Staphylococcus Aureus Infection

Staphylococcus Aureus bacteria can cause a variety of infections ranging from small abscesses on the skin to fatal septic shock. The bacteria are commonly present in the population with nearly 20% – 30 % of people carrying the bacteria on their skin without any infection. The areas of the body with the highest concentration of the bacteria are the corners of the nose, armpits and groin areas including the vagina and anus.

Skin and mucous membranes provide an effective mechanical barrier against infection but when this is broken by trauma, including innocuous cracking of dry skin or surgery, bacteria can initiate the infectious process. Once the bacteria have entered the tissue it can spread through the blood stream to the lungs, heart, bone, brain etc. It can also release toxins resulting in toxic shock syndrome.

Some strains of staphylococcus bacteria are resistant to common antibiotics in the beta lactam family like methicillin and are called MRSA – methicillin resistant staphylococcus Aureus. These strains used to be seen exclusively in health care settings like hospitals, nursing homes or associated with medical procedures and devices. However in the past few years these MRSA strains have become prevalent in the general community affecting individuals who have not had any previous health care exposures for up to a year. These strains are called community acquired MRSA and make up nearly 30%-60% of community infections depending on the area of the country.

Where does it occur?

Staphylococcus Aureus bacteria are prevalent worldwide on individuals and surfaces. Crowded environments like gymnasiums, prisons, camps, day care and poor hygienic practices can increase the incidence of staphylococcus infections.

How is it transmitted?

Staphylococcus Aureus is most commonly spread from person to person through ones hands. When one comes in contact with the skin of asymptomatic carriers or those with active infection bacteria are contracted. One can infect themselves if carrying the bacteria by scratching or traumatizing the skin. Contaminated surfaces are also responsible for spread of infection. Individuals with respiratory infections (pneumonia/bronchitis) can transmit the bacteria by airborne secretions.

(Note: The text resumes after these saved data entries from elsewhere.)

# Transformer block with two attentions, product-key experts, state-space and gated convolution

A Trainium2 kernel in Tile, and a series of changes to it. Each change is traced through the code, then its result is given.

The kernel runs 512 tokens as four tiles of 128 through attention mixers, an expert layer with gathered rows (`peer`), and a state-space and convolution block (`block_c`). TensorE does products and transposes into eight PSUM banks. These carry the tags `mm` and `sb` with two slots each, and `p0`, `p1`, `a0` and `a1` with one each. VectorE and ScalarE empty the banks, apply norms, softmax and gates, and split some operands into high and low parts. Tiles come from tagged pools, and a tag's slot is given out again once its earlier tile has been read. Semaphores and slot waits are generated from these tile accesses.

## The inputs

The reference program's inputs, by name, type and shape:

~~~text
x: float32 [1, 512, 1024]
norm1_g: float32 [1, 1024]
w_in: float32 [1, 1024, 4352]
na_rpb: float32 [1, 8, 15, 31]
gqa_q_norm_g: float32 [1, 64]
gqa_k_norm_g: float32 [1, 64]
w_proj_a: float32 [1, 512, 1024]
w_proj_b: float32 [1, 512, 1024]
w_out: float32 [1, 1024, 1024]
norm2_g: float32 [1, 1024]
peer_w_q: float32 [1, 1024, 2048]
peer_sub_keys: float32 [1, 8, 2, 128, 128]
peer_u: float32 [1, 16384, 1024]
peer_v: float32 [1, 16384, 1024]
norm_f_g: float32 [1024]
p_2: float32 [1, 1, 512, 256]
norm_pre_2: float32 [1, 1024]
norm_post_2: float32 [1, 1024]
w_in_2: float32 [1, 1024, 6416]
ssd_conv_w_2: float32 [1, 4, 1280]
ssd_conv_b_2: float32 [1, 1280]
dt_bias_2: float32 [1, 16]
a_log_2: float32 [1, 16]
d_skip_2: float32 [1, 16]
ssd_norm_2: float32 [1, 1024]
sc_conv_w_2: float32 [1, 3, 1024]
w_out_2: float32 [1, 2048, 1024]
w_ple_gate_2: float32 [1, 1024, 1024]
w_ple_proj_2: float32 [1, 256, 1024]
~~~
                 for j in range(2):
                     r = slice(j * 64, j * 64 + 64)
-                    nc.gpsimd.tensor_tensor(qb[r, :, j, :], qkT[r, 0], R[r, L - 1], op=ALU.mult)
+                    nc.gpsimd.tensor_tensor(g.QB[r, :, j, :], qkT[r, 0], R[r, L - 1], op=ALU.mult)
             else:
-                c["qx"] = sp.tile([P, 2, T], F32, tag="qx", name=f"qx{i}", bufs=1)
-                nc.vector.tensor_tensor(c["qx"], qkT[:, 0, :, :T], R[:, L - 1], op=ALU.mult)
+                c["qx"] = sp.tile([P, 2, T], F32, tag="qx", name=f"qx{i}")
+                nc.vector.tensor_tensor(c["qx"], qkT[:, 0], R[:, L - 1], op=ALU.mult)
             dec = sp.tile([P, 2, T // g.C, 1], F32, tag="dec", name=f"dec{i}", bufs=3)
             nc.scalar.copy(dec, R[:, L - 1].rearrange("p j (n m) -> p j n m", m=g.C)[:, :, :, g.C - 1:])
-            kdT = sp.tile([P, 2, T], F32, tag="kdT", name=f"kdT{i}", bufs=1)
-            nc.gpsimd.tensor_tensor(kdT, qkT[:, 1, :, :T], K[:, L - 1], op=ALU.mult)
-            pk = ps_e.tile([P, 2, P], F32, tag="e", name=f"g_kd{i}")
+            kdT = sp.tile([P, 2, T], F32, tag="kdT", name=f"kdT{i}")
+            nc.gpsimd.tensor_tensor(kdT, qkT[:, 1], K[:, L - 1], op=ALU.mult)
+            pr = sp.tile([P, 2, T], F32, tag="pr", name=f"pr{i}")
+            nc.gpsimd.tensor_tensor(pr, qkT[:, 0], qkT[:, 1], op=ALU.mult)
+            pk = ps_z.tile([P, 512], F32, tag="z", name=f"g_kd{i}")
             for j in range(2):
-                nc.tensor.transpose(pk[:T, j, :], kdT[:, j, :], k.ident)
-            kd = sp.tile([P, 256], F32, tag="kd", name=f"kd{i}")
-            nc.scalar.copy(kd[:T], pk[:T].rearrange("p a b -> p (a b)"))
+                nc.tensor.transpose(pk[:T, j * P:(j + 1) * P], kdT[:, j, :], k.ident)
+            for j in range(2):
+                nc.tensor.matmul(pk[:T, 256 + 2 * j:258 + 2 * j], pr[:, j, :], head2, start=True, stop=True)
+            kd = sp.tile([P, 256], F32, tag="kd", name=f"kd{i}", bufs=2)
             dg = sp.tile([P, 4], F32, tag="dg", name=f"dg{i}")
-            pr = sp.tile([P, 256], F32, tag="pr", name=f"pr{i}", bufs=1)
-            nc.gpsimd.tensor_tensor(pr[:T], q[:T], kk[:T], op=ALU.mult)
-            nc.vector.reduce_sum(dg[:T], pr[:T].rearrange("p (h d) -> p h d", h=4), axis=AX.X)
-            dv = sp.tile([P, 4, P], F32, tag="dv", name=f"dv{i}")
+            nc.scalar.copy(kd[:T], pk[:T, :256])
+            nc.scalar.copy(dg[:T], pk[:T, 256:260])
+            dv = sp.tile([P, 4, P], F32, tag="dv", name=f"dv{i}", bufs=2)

Is it contagious from person to person?

It is contagious from person to person through contact with their skin or contaminated clothing or surfaces.

What is the risk for travelers?

Generally low.

How soon after exposure will one develop symptoms?

It is entirely unpredictable and depends on the immune status of the individual and virulence of the bacterial strain at time of exposure.

What are the signs and symptoms?

The signs and symptoms are dependent upon the site of infection and will be described as follows:

Folliculitis: small reddish bumps around individual hair follicles

Furuncles: larger and more extensive infection involving hair follicles, these can be up to ½ inches big, red with a pus boil.

Carbuncles: when several hair follicles are involved and can result in local skin necrosis and scarring.

Cellulitis: when the infection spreads uniformly to the underlying soft tissue layer and is manifested by a diffuse area of redness resembling a burn, sometimes with a scalded skin like appearance with blistering. This is associated with fever, chills and sweats.

Abscess: when the infection result in large pus filled boils and lumps, seen most commonly on arms, legs, arm pits and groin but can occur everywhere. Impetigo: a boil like lesion that ruptures and leaves a pus coated area surrounded by redness.

Mastitis: an infection of the breasts manifesting as a red swollen nipples and spreading outward most often seen in first few months of breast feeding.

Endocarditis: When staphylococcus bacteria enters the blood stream and lodges on the heart valves, resulting in fever, chills, fatigue, shortness of breath and is life threatening if not treated.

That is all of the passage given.